Этот тусклый огонь во взоре пугал Катю, она отшатывалась от подруги, с тревогой всматривалась в ее глаза.

— Анька, что с тобой происходит?

— Как будто ты не знаешь.

— Ты здорово изменилась.

— А кто на моем месте не изменился бы? Кто угодно изменился б…

Катя ознобно передергивала плечами:

— Не знаю.

— А я знаю, — Анино лицо замирало, делалось неподвижным, она сжимала кулаки. — Я мечтаю об одном, Кать…

Катя этих разговоров боялась, старалась перевести их в другое русло, начинала ластиться к подруге.

— Ань, может, не надо?

— Надо, — жестко ответила та. — Пока я не убью его, не успокоюсь.

— Не надо, Ань… Не женское это дело, не наше, — браться за оружие. Вот если за винтовку возьмется твой отец Евгений Иванович, тогда все будет понятно — так оно и должно быть… А если возьмешься ты, не поймет никто.

Аня упрямо мотала головой.

— Ты неправа, подруга.

Катя рассказала об этих разговорах Помазкову. Тот помрачнел лицом.

— Я думал, это временное, пройдет, а оказывается, нет. Не проходит. — Помазков вздохнул. — Значит, Маленького Ваньку придется убрать мне. — Он сжал руку, посмотрел на внушительный кулак, поднес к глазам, будто хотел разглядеть получше.

— Не надо, дядя Евгений.

— Какой я тебе дядя, Кать? — тихо, с хорошо различимой печалью произнес Помазков. — Не надо, Кать, не обижай…

— Ладно.

***

Хотя Калмыков зачастую и прикидывался этаким дружелюбным простаком, которому по душе все люди без исключения, даже враги, такие как вахмистр Шевченко, но по всем более-менее значительным фигурам, появлявшимся в поле его зрения, он собирал данные. Имелся в его распоряжении цепкий народец, умевший засекать то, чего обычный глаз никогда не увидит, все приметное брать на карандаш и докладывать об этом начальству.

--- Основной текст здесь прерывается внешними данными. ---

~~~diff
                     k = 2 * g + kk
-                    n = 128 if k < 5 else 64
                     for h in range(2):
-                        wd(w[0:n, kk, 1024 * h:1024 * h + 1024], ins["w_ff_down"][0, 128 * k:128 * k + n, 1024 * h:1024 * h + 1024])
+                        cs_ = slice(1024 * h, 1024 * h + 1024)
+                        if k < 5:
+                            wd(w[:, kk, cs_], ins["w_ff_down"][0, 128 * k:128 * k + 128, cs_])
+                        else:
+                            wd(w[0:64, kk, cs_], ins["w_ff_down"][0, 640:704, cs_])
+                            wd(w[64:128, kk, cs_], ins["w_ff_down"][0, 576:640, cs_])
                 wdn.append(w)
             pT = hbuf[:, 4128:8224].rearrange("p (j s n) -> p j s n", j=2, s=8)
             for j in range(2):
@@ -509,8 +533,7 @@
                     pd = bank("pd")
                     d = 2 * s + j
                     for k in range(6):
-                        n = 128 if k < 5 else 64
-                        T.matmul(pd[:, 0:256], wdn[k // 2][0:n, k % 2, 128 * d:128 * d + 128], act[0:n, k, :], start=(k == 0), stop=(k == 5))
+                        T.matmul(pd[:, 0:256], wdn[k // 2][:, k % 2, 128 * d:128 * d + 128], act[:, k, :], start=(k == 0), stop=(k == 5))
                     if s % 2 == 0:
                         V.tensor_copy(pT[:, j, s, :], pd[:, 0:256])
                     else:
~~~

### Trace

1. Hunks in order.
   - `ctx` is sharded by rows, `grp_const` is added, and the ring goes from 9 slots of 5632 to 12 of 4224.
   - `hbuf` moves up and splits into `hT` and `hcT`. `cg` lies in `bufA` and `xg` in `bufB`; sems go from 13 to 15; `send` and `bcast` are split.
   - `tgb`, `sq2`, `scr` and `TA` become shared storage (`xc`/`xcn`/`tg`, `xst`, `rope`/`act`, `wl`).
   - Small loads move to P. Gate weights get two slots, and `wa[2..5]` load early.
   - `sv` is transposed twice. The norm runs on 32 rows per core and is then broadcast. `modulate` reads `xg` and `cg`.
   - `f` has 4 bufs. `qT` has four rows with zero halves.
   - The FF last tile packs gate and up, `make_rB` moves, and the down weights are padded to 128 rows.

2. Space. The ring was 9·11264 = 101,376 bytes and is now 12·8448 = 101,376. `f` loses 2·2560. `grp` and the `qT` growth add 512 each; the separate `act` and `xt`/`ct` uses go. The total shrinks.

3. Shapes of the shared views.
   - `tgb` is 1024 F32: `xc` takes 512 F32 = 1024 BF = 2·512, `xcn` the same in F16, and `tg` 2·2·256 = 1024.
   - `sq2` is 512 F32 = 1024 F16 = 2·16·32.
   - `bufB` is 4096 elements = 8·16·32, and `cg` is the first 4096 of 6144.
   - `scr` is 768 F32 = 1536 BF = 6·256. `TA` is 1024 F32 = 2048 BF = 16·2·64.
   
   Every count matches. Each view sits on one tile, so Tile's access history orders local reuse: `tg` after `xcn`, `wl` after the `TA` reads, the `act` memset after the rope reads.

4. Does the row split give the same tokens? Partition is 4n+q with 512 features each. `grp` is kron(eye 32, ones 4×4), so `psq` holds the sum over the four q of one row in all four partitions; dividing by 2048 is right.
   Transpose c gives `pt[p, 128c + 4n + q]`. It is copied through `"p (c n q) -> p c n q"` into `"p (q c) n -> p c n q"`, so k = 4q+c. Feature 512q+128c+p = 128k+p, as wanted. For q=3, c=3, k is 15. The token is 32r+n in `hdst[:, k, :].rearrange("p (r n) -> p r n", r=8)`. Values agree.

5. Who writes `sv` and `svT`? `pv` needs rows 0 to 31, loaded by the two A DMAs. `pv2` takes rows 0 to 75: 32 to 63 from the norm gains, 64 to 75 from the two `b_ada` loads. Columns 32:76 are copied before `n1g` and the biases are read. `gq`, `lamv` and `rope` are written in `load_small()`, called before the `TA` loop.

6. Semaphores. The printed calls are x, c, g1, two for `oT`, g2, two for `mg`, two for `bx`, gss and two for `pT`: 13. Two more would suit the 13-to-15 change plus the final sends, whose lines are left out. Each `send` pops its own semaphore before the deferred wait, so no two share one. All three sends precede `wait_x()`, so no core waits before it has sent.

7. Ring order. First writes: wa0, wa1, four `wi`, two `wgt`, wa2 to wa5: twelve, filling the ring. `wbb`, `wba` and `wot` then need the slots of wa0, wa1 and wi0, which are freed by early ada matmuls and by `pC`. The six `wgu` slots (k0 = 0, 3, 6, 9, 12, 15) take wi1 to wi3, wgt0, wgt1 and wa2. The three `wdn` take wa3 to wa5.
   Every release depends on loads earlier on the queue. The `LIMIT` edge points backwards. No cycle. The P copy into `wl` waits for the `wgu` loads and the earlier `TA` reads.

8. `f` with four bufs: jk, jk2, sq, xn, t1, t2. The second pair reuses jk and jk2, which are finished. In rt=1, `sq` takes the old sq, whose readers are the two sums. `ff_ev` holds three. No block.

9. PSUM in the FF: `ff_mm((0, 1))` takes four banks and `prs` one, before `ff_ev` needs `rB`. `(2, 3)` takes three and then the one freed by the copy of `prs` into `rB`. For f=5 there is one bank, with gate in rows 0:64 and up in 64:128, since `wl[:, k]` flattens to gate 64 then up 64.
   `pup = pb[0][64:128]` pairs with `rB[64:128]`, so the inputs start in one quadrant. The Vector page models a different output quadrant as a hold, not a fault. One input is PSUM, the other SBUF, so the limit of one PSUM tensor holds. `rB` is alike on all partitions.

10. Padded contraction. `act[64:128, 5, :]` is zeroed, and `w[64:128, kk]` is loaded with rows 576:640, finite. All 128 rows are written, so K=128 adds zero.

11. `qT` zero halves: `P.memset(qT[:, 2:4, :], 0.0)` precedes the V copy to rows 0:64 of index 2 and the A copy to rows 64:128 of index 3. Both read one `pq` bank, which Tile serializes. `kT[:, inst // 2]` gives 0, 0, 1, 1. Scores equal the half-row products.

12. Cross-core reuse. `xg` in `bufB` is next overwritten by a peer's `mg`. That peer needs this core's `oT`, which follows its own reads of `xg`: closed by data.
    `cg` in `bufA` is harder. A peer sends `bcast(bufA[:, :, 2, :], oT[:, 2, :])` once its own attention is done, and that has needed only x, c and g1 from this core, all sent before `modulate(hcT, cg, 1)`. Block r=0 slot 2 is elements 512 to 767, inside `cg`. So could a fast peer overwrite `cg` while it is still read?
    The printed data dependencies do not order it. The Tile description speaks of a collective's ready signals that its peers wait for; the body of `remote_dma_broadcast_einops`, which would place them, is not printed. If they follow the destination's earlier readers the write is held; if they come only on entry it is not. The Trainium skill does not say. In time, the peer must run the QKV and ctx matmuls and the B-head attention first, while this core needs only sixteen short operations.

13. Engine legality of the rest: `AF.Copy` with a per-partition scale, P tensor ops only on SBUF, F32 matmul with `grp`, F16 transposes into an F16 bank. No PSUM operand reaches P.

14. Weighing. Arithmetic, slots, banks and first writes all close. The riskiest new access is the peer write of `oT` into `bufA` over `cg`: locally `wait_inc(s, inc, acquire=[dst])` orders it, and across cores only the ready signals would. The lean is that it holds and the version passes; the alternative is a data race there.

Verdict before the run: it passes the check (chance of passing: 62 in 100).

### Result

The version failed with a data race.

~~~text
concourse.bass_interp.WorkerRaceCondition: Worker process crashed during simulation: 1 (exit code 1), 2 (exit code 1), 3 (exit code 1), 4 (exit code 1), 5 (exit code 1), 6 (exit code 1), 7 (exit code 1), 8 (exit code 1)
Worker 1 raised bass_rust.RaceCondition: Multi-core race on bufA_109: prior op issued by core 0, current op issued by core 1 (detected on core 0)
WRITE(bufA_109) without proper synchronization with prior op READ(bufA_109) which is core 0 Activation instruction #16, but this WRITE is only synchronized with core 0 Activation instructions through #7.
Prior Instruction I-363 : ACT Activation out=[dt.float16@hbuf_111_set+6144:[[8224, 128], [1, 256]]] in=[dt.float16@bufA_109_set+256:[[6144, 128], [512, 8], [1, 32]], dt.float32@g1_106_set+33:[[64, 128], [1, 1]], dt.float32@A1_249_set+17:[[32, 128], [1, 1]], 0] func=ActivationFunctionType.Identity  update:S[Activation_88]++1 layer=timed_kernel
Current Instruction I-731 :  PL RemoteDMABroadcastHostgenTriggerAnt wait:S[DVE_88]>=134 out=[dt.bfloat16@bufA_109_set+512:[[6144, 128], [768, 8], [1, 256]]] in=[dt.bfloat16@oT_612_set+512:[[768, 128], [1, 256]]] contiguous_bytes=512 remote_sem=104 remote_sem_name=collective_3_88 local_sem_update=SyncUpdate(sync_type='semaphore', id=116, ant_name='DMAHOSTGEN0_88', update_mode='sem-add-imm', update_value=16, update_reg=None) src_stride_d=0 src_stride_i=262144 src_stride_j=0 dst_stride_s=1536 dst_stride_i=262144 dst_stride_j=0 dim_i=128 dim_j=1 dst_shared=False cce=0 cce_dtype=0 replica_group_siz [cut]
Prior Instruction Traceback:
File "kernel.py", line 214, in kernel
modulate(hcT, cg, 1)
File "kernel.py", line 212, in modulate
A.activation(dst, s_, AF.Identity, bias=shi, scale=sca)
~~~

В начале марта, еще до войскового круга, один такой человек, неприметный, в треухе и хорошо начищенных офицерских сапогах, пришел к атаману. Стояло раннее утро — семи часов еще не было, за окном синела ночь, перечеркнутая серыми неряшливыми хвостами снега, — затевалась метель.

Увидев гостя, который проник в дом невидимо и неслышимо, будто вор, Калмыков рывком поднялся на кровати, пальцами поспешно протер глаза, покосился на своего верно оруженосца Григория, приказал ему сухо:

— Гриня, оставь нас!

Тот закряхтел недовольно, потом, накинув на плечи полушубок, вышел во двор. В сонный теплый дом сквозь приоткрытую дверь вполз колючий белый клуб холода.

Во дворе ординарец попрыгал на одной ноге, вытряхивая из уха застрявшего клопа — тот удобно устроился в тесном помещении на ночлег, благополучно переночевал в нем и был неприятно удивлен, когда шлепнулся в снег, — выругался и привалился спиной к поленнице. Похлопал рукой во рту, закрыл глаза.

— Скорее бы этот тихушник испарился — завтрак еще надо было готовить.